Hinge Ligament Disease of Juvenile Oysters
Category 4 (Negligible Regulatory Significance in Canada)
Common, generally accepted names of the organism or disease agent
Hinge ligament disease, Cytophaga-like bacteria (CLB).
Scientific name or taxonomic affiliation
Cytophaga spp. ("gliding") bacteria.
It has been observed in all species of cultured oysters examined and in many other bivalve molluscs including juvenile Crassostrea gigas, Crassostrea virginica, and Ostrea edulis; (also isolated from cultivated clams Mercenaria mercenaria, Tapes philippinarum and Siliqua patula).
Impact on the host
Breakdown of the hinge ligament impedes normal respiration and feeding. Perforation of the ligament allows access of secondary infectious agents to the soft tissues. This disease is particularly severe when growth of juvenile bivalves is retarded for various reasons. Any bivalve species or size may be infected but the greatest impact is on individuals smaller than 1 cm shell height. Liquefaction of the normally hard ligament appears to be enhanced as water temperature increases from 10°C to 20°C.
Histology: Examine the hinge ligament for Cytophaga-like bacteria associated with and aligned at right angles to marked erosion of the hinge ligament. Plastic embedding medium should be used due to the resilient nature of the hinge ligament.

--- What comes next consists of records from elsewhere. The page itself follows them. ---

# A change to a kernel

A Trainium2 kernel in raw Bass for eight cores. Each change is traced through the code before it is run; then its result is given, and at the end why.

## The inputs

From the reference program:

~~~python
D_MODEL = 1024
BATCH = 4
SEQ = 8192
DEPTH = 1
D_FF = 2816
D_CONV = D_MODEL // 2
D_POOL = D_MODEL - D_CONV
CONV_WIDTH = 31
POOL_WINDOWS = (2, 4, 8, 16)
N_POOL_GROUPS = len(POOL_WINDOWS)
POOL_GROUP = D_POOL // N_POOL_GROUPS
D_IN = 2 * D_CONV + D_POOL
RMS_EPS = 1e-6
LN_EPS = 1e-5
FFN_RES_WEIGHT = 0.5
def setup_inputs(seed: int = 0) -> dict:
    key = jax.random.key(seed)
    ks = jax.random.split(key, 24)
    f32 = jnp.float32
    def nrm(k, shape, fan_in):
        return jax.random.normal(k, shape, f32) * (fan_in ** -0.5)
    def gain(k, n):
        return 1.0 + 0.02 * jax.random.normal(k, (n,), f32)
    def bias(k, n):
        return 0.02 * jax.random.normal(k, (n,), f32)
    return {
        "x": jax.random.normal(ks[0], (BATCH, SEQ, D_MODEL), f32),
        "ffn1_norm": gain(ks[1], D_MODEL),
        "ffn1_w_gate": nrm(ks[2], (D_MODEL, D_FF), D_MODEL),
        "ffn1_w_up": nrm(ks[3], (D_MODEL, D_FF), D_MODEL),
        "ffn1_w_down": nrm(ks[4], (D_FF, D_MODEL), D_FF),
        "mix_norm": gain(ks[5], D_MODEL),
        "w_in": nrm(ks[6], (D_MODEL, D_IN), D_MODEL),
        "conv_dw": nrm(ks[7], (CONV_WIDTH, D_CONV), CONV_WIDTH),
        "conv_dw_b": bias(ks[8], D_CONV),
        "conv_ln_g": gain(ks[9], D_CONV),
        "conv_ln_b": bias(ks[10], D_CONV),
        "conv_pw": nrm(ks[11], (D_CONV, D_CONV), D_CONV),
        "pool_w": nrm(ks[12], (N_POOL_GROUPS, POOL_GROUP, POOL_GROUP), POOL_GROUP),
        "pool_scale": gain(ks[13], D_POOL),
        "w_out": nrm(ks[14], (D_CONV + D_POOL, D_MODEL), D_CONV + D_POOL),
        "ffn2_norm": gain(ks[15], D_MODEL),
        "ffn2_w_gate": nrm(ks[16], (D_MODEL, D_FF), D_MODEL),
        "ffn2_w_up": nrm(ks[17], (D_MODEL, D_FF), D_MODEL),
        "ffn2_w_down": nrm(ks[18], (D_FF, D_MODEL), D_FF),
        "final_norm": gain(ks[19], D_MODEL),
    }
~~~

Culture: Bacteria can be isolated from the hinge of most bivalves and grown on agar medium with low nutrient concentrations. Cytophaga colonies are recognized by the rhizoid or fimbriate margins. Characteristics common to this group of bacteria include: ability to move on surfaces by a gliding motion accomplished without benefit of flagellar appendages, long and variable cell lengths ranging from 2.5 to several hundred microns, flexible cell walls of typical Gram-negative structure, and ability to degrade and metabolize recalcitrant biomacromolecules.
Methods of control
Prevention is difficult since the causative organism is believed to be ubiquitous in the marine environment. Although predisposing conditions are not fully understood, the disease has been associated with poor sanitation of cultures and with small spat that were sufficiently stressed to cease growth for a period of time. The disease has little to no effect on healthy growing juvenile bivalves.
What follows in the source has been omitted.